▸ Action item: All that is needed is the listing, transcribed exactly and in full.

▸ Material to process:
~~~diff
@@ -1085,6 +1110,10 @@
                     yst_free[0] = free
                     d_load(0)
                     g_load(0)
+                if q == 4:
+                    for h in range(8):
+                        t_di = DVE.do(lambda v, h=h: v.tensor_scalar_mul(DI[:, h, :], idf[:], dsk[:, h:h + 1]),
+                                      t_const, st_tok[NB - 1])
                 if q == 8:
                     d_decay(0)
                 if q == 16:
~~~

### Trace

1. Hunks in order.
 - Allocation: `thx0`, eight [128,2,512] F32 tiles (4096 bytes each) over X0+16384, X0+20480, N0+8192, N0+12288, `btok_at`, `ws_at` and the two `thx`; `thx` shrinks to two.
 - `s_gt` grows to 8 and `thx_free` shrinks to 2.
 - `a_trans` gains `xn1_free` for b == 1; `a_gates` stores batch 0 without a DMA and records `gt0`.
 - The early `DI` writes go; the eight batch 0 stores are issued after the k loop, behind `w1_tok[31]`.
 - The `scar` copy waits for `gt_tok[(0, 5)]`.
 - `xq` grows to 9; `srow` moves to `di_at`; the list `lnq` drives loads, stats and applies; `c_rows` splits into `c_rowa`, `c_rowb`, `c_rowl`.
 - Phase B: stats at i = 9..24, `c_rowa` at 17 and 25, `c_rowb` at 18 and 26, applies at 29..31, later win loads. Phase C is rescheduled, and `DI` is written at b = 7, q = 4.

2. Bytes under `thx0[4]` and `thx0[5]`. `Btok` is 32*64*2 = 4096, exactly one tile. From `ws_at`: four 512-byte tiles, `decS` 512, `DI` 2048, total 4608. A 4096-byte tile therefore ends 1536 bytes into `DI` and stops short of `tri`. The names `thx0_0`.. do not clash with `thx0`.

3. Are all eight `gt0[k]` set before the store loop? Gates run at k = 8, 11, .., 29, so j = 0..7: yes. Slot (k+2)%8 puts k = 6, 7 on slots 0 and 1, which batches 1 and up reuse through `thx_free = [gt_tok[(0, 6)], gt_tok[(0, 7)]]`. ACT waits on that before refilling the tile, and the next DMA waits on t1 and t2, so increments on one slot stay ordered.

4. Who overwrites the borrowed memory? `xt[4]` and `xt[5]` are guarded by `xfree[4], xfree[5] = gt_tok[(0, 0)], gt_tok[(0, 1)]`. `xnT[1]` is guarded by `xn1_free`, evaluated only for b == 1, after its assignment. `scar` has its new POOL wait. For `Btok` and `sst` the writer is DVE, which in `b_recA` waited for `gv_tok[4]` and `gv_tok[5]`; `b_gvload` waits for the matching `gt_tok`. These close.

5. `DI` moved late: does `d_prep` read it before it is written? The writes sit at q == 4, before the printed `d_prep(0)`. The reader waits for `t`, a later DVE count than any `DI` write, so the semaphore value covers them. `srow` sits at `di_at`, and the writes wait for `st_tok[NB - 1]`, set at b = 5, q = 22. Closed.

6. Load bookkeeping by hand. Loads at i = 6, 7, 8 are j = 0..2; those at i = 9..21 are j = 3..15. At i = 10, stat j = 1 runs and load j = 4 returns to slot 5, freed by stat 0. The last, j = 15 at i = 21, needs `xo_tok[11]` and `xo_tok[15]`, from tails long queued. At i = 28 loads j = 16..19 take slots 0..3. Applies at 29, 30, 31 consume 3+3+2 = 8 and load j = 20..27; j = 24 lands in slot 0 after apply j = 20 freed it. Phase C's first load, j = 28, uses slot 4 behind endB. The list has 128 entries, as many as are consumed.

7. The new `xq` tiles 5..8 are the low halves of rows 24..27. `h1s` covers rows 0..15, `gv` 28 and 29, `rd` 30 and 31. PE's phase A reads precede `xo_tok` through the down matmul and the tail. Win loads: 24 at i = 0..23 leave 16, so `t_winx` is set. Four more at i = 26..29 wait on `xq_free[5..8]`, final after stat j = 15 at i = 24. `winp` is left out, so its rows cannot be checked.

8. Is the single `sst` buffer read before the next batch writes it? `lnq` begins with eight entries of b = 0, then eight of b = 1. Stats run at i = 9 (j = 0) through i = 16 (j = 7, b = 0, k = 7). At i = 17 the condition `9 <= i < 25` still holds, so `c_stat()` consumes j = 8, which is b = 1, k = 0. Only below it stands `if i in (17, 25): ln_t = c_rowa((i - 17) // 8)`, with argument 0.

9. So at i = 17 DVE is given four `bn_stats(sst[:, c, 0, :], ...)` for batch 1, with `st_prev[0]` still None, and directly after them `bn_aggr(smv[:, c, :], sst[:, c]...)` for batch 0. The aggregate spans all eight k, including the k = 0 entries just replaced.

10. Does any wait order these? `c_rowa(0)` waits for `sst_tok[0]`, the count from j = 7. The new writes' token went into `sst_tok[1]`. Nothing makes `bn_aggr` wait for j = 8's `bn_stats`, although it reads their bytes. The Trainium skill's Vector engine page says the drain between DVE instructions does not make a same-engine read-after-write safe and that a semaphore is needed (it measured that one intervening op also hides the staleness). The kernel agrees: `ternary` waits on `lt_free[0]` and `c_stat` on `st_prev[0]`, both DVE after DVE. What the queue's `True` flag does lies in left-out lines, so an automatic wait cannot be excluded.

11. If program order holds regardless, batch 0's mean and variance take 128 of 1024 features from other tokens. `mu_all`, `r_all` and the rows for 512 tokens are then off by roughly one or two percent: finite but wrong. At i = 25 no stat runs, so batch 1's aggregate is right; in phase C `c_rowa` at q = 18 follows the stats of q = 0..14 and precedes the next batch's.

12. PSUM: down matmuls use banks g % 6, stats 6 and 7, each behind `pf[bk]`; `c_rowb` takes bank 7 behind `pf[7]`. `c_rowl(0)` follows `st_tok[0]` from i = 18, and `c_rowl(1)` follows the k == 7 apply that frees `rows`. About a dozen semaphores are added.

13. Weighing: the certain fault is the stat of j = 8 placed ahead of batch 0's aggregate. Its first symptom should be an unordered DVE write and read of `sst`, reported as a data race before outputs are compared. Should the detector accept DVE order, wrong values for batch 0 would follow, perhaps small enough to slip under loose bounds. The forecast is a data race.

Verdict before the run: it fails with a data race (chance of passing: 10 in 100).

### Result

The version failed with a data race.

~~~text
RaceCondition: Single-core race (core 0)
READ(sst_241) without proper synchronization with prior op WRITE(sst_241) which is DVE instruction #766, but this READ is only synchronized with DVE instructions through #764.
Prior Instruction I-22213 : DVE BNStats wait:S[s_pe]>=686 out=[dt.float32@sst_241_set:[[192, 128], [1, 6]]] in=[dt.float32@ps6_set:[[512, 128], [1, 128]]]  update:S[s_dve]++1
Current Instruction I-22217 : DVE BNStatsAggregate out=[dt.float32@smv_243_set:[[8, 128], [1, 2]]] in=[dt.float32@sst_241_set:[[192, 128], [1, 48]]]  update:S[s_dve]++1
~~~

▸ Task output:
~~~diff
@@ -1085,6 +1110,10 @@
                     yst_free[0] = free
                     d_load(0)
                     g_load(0)
+                if q == 4:
+                    for h in range(8):
+                        t_di = DVE.do(lambda v, h=h: v.tensor_scalar_mul(DI[:, h, :], idf[:], dsk[:, h:h + 1]),
+                                      t_const, st_tok[NB - 1])
                 if q == 8:
                     d_decay(0)
                 if q == 16:
~~~

### Trace

1. Hunks in order.
 - Allocation: `thx0`, eight [128,2,512] F32 tiles (4096 bytes each) over X0+16384, X0+20480, N0+8192, N0+12288, `btok_at`, `ws_at` and the two `thx`; `thx` shrinks to two.
 - `s_gt` grows to 8 and `thx_free` shrinks to 2.
 - `a_trans` gains `xn1_free` for b == 1; `a_gates` stores batch 0 without a DMA and records `gt0`.
 - The early `DI` writes go; the eight batch 0 stores are issued after the k loop, behind `w1_tok[31]`.
 - The `scar` copy waits for `gt_tok[(0, 5)]`.
 - `xq` grows to 9; `srow` moves to `di_at`; the list `lnq` drives loads, stats and applies; `c_rows` splits into `c_rowa`, `c_rowb`, `c_rowl`.
 - Phase B: stats at i = 9..24, `c_rowa` at 17 and 25, `c_rowb` at 18 and 26, applies at 29..31, later win loads. Phase C is rescheduled, and `DI` is written at b = 7, q = 4.

2. Bytes under `thx0[4]` and `thx0[5]`. `Btok` is 32*64*2 = 4096, exactly one tile. From `ws_at`: four 512-byte tiles, `decS` 512, `DI` 2048, total 4608. A 4096-byte tile therefore ends 1536 bytes into `DI` and stops short of `tri`. The names `thx0_0`.. do not clash with `thx0`.

3. Are all eight `gt0[k]` set before the store loop? Gates run at k = 8, 11, .., 29, so j = 0..7: yes. Slot (k+2)%8 puts k = 6, 7 on slots 0 and 1, which batches 1 and up reuse through `thx_free = [gt_tok[(0, 6)], gt_tok[(0, 7)]]`. ACT waits on that before refilling the tile, and the next DMA waits on t1 and t2, so increments on one slot stay ordered.

4. Who overwrites the borrowed memory? `xt[4]` and `xt[5]` are guarded by `xfree[4], xfree[5] = gt_tok[(0, 0)], gt_tok[(0, 1)]`. `xnT[1]` is guarded by `xn1_free`, evaluated only for b == 1, after its assignment. `scar` has its new POOL wait. For `Btok` and `sst` the writer is DVE, which in `b_recA` waited for `gv_tok[4]` and `gv_tok[5]`; `b_gvload` waits for the matching `gt_tok`. These close.

5. `DI` moved late: does `d_prep` read it before it is written? The writes sit at q == 4, before the printed `d_prep(0)`. The reader waits for `t`, a later DVE count than any `DI` write, so the semaphore value covers them. `srow` sits at `di_at`, and the writes wait for `st_tok[NB - 1]`, set at b = 5, q = 22. Closed.

6. Load bookkeeping by hand. Loads at i = 6, 7, 8 are j = 0..2; those at i = 9..21 are j = 3..15. At i = 10, stat j = 1 runs and load j = 4 returns to slot 5, freed by stat 0. The last, j = 15 at i = 21, needs `xo_tok[11]` and `xo_tok[15]`, from tails long queued. At i = 28 loads j = 16..19 take slots 0..3. Applies at 29, 30, 31 consume 3+3+2 = 8 and load j = 20..27; j = 24 lands in slot 0 after apply j = 20 freed it. Phase C's first load, j = 28, uses slot 4 behind endB. The list has 128 entries, as many as are consumed.

7. The new `xq` tiles 5..8 are the low halves of rows 24..27. `h1s` covers rows 0..15, `gv` 28 and 29, `rd` 30 and 31. PE's phase A reads precede `xo_tok` through the down matmul and the tail. Win loads: 24 at i = 0..23 leave 16, so `t_winx` is set. Four more at i = 26..29 wait on `xq_free[5..8]`, final after stat j = 15 at i = 24. `winp` is left out, so its rows cannot be checked.

8. Is the single `sst` buffer read before the next batch writes it? `lnq` begins with eight entries of b = 0, then eight of b = 1. Stats run at i = 9 (j = 0) through i = 16 (j = 7, b = 0, k = 7). At i = 17 the condition `9 <= i < 25` still holds, so `c_stat()` consumes j = 8, which is b = 1, k = 0. Only below it stands `if i in (17, 25): ln_t = c_rowa((i - 17) // 8)`, with argument 0.

9. So at i = 17 DVE is given four `bn_stats(sst[:, c, 0, :], ...)` for batch 1, with `st_prev[0]` still None, and directly after them `bn_aggr(smv[:, c, :], sst[:, c]...)` for batch 0. The aggregate spans all eight k, including the k = 0 entries just replaced.

10. Does any wait order these? `c_rowa(0)` waits for `sst_tok[0]`, the count from j = 7. The new writes' token went into `sst_tok[1]`. Nothing makes `bn_aggr` wait for j = 8's `bn_stats`, although it reads their bytes. The Trainium skill's Vector engine page says the drain between DVE instructions does not make a same-engine read-after-write safe and that a semaphore is needed (it measured that one intervening op also hides the staleness). The kernel agrees: `ternary` waits on `lt_free[0]` and `c_stat` on `st_prev[0]`, both DVE after DVE. What the queue's `True` flag does lies in left-out lines, so an automatic wait cannot be excluded.

11. If program order holds regardless, batch 0's mean and variance take 128 of 1024 features from other tokens. `mu_all`, `r_all` and the rows for 512 tokens are then off by roughly one or two percent: finite but wrong. At i = 25 no stat runs, so batch 1's aggregate is right; in phase C `c_rowa` at q = 18 follows the stats of q = 0..14 and precedes the next batch's.

12. PSUM: down matmuls use banks g % 6, stats 6 and 7, each behind `pf[bk]`; `c_rowb` takes bank 7 behind `pf[7]`. `c_rowl(0)` follows `st_tok[0]` from i = 18, and `c_rowl(1)` follows the k == 7 apply that frees `rows`. About a dozen semaphores are added.

13. Weighing: the certain fault is the stat of j = 8 placed ahead of batch 0's aggregate. Its first symptom should be an unordered DVE write and read of `sst`, reported as a data race before outputs are compared. Should the detector accept DVE order, wrong values for batch 0 would follow, perhaps small enough to slip under loose bounds. The forecast is a data race.

Verdict before the run: it fails with a data race (chance of passing: 10 in 100).

### Result

The version failed with a data race.

~~~text
RaceCondition: Single-core race (core 0)
READ(sst_241) without proper synchronization with prior op WRITE(sst_241) which is DVE instruction #766, but this READ is only synchronized with DVE instructions through #764.
Prior Instruction I-22213 : DVE BNStats wait:S[s_pe]>=686 out=[dt.float32@sst_241_set:[[192, 128], [1, 6]]] in=[dt.float32@ps6_set:[[512, 128], [1, 128]]]  update:S[s_dve]++1
Current Instruction I-22217 : DVE BNStatsAggregate out=[dt.float32@smv_243_set:[[8, 128], [1, 2]]] in=[dt.float32@sst_241_set:[[192, 128], [1, 48]]]  update:S[s_dve]++1
~~~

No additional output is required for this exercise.